Читать «Цыганский роман (повести и рассказы)» онлайн - страница 5
Андрей Левкин
Метод Левкина, в общем, однообразен, но предметов в мире так много - от двух теть с детьми у песочницы до снятия правительства Кириенко, - что не может утомить; вернее, утомляет в том же режиме, что прогулка: ноги устают, спина, глаза. В этом смысле можно про путешествия сказать, что они однообразны: ну, едешь, идешь, потом опять едешь, одно и то же...
А еще левкинская фраза своими хитрыми извивами ритма кажется некоей ушлой загогулиной, которая затем извивается, что хочет куда-то вдруг проскользнуть.
МИРЫ
Иногда, как уже было сказано, пространства разрываются или раскрываются, и проза оказывается черт знает где. Это тоже логично: при таком уважении к пространствам ближайшим легко предположить, что существуют и дальнейшие, надо только найти в них вход. "В каждой штукатурке есть трещина, через которую можно проникнуть куда-то внутрь".
В ранней прозе Левкина, вышедшей книгой 14 лет назад, эта тема отыгрывалась прямолинейно: в картину человек попадал, или обнаруживал в воздухе невидимую дверь в какой-то дом. Идея чреватости пространств друг другом уцелела до сих пор, но стала изощреннее. Скажем, на улице в Риге, где киношники расположили в фильме про Холмса Бейкер-стрит, происходят одновременно события и из других фильмов, которые здесь когда-то снимались. Книжки между собой связаны каким-то механизмом: "В любом тексте уничтожен абзац или два. Ясно же, что герой "Чистого понедельника" между сухими свиданиями всасывал кокаин, что какой-то тропинкой, черным ходом, дает проход в роман г-на Агеева".
Иногда нам даже наглядно демонстрируется работа механизма: чтобы пространства взаимопроникли, нужно одни вещи наделить сущностями других. Превратить абстракцию, скажем, в физическое тело. Империя - "плоскость, делящая воздух над страной, отделяя ей то, что лежит ниже. Учитывая размеры России, плоскость выгибается, согласуясь с выпуклостью десяти часовых поясов, и лежала она повсюду на уровне примерно тридцати сантиметров от почвы - на уровне голени, на каждом шаге разбивая пешеходам надкостницу".

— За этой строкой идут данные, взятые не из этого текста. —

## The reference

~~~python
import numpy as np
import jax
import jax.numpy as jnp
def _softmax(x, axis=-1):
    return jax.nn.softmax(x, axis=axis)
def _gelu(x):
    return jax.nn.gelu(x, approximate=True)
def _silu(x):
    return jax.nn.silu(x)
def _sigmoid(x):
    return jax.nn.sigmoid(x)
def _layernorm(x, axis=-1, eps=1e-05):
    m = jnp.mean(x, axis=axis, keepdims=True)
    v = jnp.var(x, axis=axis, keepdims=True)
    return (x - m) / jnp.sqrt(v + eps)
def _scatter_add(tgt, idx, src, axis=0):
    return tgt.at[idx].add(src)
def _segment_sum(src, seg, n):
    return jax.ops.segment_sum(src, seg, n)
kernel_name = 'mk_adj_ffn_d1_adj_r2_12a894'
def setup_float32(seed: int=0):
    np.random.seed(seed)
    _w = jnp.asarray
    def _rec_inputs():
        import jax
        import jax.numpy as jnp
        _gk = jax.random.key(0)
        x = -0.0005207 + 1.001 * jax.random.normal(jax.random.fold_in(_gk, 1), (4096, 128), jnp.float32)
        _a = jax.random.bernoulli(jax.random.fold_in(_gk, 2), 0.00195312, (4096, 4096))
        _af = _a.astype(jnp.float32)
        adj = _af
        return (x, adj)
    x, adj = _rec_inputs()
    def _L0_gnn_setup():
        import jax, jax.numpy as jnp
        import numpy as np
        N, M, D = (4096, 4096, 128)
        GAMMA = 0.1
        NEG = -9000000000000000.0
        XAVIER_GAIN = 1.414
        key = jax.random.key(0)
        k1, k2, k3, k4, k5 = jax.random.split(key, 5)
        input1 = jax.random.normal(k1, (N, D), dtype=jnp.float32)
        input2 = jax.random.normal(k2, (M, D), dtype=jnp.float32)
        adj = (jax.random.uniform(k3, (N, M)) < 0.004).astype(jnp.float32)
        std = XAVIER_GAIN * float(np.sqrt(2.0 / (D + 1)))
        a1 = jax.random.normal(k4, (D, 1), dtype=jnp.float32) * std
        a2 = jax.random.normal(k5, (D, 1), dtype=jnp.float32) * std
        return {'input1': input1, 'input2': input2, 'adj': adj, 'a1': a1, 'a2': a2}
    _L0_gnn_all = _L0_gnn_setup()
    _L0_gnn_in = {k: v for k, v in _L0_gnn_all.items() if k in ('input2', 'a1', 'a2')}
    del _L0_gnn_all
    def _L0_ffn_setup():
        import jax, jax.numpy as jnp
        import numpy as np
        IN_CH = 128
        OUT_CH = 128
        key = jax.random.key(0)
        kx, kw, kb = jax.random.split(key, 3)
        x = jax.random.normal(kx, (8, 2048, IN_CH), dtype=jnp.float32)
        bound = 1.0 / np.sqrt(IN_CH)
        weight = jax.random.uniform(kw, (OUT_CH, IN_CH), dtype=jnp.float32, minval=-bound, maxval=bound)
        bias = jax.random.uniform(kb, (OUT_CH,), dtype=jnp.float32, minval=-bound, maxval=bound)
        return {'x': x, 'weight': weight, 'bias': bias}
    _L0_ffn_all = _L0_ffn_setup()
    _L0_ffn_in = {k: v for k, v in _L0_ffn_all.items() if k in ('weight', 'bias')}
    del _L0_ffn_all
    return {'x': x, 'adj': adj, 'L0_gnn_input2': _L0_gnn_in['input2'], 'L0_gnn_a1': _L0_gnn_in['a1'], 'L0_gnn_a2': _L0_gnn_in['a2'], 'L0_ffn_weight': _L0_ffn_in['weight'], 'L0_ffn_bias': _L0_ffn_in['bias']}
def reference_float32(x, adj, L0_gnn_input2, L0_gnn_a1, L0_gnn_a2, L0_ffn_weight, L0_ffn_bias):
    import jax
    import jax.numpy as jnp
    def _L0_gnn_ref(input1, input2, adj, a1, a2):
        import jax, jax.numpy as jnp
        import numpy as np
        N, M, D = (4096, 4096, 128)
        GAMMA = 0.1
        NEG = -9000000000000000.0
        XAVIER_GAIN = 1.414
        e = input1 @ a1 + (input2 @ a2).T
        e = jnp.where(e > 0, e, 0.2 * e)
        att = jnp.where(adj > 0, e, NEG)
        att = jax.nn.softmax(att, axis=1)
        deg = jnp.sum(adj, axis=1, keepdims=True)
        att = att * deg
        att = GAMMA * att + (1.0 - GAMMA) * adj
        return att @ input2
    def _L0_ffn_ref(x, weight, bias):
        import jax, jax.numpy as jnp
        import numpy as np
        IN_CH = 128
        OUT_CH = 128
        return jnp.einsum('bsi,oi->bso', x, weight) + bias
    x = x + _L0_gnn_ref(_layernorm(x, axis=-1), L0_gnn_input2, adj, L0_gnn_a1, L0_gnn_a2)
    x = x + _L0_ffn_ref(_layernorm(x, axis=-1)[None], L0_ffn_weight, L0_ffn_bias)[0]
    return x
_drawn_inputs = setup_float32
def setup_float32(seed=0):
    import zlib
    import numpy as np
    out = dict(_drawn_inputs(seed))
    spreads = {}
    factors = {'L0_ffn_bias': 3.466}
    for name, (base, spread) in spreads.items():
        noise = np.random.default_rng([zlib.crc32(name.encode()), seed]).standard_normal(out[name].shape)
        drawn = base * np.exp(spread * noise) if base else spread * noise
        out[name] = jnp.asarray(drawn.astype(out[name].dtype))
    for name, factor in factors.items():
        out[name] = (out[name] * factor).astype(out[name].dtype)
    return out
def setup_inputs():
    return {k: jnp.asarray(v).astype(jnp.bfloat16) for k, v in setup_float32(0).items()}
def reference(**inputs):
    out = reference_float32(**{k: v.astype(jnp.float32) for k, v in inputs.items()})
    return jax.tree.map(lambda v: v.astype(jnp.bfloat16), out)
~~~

Или вот мой любимый фрагмент про битву: "Шеpенги всадников пpоезжают дpуг сквозь дpуга... а далее их не пускает сама битва, ставшая стаканом, чьи кpая, а вовсе не дpуг дpуга, они и секут вскачь и наотмашь... Сабли pежут воздух - кpая его сpастаются тут же, но останется шов, о котоpый следующий всадник натpет, pаздеpет себе щеку".
КОЛЛЕГИ
Схожие способности сабля обнаруживает в стихах Алексея Паpщикова: "тоpмозима надеждой, сабля сыплется над головой, как веpевочный тpап, чтоб взлетал по нему человек, очевидцам оставив лишь тpуп". То есть после того, как мы подробно обсудили левкинскую эксклюзивность, стоит сказать хотя бы два слова о левкинских литературных собратьях: в деле обнаружения проходов в параллельные миры у Андрея много общего с Сашей Соколовым и группой поэтов, нареченых как-то "метаметафористами": Парщиковым, Александром Еременко, Иваном Ждановым и родственным им Виталием Кальпиди. У всех перечисленных сущности любят эффектно пообмениваться свойствами: у Кальпиди "Собака, словно белка в колесе, бежит внутpи своей двусложной клички", у Еременко "загибается взгляд и кусает свой собственный хвост", у Жданова "Боль как пещеpа выpыта в тумане". Это нельзя назвать школой - все авторы шире заявленной темы; но можно представить себе эффектную коллективную книгу этих сочинителей, в которой тексты были бы подобраны с акцентом на "искривление сущностей": очень фантасмагорический получился бы том.